Я вижу, как Вальтер берет руку Фриды, как крепко сжимает ее в своей. Не выпускает. Так они и стоят, двое против всех, рука об руку, пока герр Мецгер не разводит их в стороны своим циркулем.

– А теперь взгляните на ее хилое, недоразвитое тело. Эта еврейка – плохая спортсменка, она не годится для спорта. Природная лентяйка. – Последние слова он выпаливает так, что слюна брызжет у нег о изо рта.

Фрида зажмуривается, когда капли попадают ей в лицо.

Учитель делает шаг назад и показывает на ее ноги:

– Если снять с этой девочки туфли, то вы увидите большие, плоские, безобразные ступни. Что делает ее неуклюжей и непригодной для быстрого бега.

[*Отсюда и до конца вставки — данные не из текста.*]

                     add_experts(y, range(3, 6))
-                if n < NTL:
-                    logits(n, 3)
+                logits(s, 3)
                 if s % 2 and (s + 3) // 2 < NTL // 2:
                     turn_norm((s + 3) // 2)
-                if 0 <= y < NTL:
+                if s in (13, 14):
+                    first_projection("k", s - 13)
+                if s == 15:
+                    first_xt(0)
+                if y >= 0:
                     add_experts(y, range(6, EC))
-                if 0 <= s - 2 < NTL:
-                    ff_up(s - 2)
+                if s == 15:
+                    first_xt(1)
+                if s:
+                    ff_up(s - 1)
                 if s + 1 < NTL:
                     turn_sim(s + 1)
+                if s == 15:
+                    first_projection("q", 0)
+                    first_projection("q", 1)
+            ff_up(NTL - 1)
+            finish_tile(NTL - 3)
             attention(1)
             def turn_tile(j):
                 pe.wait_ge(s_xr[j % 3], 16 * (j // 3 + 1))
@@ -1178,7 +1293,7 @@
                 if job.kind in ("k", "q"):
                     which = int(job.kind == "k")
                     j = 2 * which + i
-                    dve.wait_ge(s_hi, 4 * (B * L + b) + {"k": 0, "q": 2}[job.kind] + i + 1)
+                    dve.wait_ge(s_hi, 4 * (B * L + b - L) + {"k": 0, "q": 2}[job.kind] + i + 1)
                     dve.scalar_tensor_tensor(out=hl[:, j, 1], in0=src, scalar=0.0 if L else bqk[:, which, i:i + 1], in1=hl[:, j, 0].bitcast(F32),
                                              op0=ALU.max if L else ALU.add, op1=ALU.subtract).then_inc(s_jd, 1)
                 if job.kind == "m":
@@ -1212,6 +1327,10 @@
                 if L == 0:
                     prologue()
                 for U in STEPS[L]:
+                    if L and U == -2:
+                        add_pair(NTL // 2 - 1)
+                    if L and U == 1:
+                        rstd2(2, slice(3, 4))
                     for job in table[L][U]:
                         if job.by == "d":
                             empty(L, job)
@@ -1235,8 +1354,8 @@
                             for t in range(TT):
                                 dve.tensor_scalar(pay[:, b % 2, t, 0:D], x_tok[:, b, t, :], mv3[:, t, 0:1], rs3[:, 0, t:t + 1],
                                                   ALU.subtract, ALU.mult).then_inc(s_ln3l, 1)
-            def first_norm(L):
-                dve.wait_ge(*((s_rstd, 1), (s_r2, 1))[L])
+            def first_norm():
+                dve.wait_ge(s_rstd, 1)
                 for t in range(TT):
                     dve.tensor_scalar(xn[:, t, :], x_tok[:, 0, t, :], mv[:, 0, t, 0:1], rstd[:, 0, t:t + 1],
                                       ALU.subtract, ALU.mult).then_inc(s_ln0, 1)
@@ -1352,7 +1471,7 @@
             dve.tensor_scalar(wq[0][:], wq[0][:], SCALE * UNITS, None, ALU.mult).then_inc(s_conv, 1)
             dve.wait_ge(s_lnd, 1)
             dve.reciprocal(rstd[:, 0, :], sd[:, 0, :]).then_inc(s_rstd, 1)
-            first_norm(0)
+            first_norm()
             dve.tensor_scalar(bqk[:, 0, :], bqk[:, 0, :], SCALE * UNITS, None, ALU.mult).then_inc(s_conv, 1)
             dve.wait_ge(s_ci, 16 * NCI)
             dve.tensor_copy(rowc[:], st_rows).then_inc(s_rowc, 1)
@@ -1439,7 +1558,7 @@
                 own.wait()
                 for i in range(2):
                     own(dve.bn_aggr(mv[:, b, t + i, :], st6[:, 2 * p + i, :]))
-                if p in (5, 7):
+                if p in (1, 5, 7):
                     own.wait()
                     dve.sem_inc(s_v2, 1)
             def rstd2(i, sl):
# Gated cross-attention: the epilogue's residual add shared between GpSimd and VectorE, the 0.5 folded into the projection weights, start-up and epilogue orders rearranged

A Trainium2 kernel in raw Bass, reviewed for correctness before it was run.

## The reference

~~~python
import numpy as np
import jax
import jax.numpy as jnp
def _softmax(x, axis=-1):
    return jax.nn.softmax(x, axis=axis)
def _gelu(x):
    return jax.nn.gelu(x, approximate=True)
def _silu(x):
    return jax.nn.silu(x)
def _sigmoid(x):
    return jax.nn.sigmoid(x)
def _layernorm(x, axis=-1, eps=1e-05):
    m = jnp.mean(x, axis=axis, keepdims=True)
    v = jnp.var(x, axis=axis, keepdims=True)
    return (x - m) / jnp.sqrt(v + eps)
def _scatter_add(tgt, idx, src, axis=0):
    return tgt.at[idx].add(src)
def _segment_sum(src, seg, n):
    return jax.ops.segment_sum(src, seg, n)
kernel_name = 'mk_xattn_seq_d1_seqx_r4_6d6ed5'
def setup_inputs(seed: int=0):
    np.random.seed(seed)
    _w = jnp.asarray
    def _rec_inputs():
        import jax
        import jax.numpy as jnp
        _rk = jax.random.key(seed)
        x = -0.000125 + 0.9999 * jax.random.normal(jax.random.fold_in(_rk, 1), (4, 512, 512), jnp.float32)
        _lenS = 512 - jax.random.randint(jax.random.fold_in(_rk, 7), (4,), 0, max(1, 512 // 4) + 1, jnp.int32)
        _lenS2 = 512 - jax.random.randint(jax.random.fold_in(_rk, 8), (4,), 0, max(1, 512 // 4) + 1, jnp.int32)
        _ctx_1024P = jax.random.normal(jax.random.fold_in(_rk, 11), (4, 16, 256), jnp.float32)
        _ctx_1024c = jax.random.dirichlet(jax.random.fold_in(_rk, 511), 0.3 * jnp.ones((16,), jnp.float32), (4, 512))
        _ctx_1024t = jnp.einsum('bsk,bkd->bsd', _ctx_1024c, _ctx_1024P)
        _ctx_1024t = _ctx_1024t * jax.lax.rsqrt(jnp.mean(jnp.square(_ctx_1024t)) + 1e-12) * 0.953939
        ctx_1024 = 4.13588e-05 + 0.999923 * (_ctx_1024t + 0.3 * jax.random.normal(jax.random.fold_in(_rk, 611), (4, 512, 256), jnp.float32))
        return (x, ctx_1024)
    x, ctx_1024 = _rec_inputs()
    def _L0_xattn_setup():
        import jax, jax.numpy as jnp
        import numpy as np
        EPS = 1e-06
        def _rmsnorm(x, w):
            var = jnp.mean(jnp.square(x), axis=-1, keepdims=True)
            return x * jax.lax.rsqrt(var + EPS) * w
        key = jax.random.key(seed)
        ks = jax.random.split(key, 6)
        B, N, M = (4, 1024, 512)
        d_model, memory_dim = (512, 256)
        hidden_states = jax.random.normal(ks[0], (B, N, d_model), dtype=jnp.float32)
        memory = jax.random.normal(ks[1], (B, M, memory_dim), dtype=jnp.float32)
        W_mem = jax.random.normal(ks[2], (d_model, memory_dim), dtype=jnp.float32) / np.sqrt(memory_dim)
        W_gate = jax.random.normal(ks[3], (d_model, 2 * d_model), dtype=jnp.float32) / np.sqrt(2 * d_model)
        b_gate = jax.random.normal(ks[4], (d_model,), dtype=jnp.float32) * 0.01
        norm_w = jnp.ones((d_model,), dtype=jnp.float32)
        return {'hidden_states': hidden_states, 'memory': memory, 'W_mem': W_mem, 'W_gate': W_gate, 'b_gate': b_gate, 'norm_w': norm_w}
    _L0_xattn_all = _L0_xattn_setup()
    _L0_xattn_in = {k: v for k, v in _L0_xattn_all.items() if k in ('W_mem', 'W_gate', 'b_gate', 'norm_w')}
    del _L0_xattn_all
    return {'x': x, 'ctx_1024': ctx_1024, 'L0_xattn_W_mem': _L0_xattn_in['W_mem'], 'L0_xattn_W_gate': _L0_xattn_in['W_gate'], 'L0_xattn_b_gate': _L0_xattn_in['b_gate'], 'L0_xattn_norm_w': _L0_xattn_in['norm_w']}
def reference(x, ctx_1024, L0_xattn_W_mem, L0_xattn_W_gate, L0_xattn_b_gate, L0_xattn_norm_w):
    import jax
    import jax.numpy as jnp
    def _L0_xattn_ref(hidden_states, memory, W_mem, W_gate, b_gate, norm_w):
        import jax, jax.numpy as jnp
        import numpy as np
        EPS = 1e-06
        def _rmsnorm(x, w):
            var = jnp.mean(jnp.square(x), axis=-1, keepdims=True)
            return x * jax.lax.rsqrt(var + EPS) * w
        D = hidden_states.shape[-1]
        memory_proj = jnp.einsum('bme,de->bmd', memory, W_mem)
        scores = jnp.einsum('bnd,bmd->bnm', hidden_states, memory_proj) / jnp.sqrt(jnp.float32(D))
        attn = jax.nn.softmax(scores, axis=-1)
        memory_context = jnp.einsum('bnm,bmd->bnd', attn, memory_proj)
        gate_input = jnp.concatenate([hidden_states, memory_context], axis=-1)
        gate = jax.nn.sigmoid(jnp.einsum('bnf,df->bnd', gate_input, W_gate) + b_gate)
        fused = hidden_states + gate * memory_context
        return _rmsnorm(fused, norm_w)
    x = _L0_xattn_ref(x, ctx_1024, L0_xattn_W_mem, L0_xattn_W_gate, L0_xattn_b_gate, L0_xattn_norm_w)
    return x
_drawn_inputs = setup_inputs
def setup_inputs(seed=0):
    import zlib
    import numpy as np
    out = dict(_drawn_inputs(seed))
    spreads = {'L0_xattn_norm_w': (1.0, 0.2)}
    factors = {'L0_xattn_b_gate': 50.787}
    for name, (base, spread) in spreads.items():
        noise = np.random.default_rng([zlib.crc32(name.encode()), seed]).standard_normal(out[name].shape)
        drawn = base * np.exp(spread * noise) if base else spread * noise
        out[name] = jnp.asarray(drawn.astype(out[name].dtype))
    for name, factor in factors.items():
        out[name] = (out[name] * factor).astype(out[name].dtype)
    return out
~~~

На лице Фриды написано такое горе, что я больше не могу на нее смотреть. Я опускаю взгляд на свои руки, которые лежат у меня на коленях.

– Может быть, хватит? – говорит Эрна, похоже, сама себе. – Ты уже все сказал…

Стремительное движение на сцене заставляет меня снова поднять глаза. Герр Мецгер вдруг резко оборачивается, хватает Вальтера за плечо, так что тот вскидывает голову. С лицом, перекошенным отвращением, учитель тычет в него так, словно перед ним не мальчик, а говяжий бок, болтающийся на крюке в лавке мясника.

– А этот еврей, – буквально рычит он, – несет в своей крови наследие тысяч лет обмана и приспособленчества. Его единственная забота – как бы преуспеть за счет других. И он втопчет в грязь любого, кто встанет у него на пути. Гнилая душа. Он будет лгать…

Комната пускается в пляс у меня перед глазами. Ужас тысячами иголок вонзается мне в затылок. Этого не может быть.

– Нет! – рвется у меня крик, но я давлюсь словом, не даю ему вылететь.

Те, кто сидят вокруг, оборачиваются, смотрят на меня, но почти сразу снова устремляют глаза на сцену.

Мне хочется крикнуть им: «Вы ошибаетесь!» Но я не могу. Хочется вскочить и убежать, далеко-далеко от этого места. Но подо мной по-прежнему жесткая деревянная скамья, на которой я сижу, словно пригвожденная, беспомощно глядя на сцену.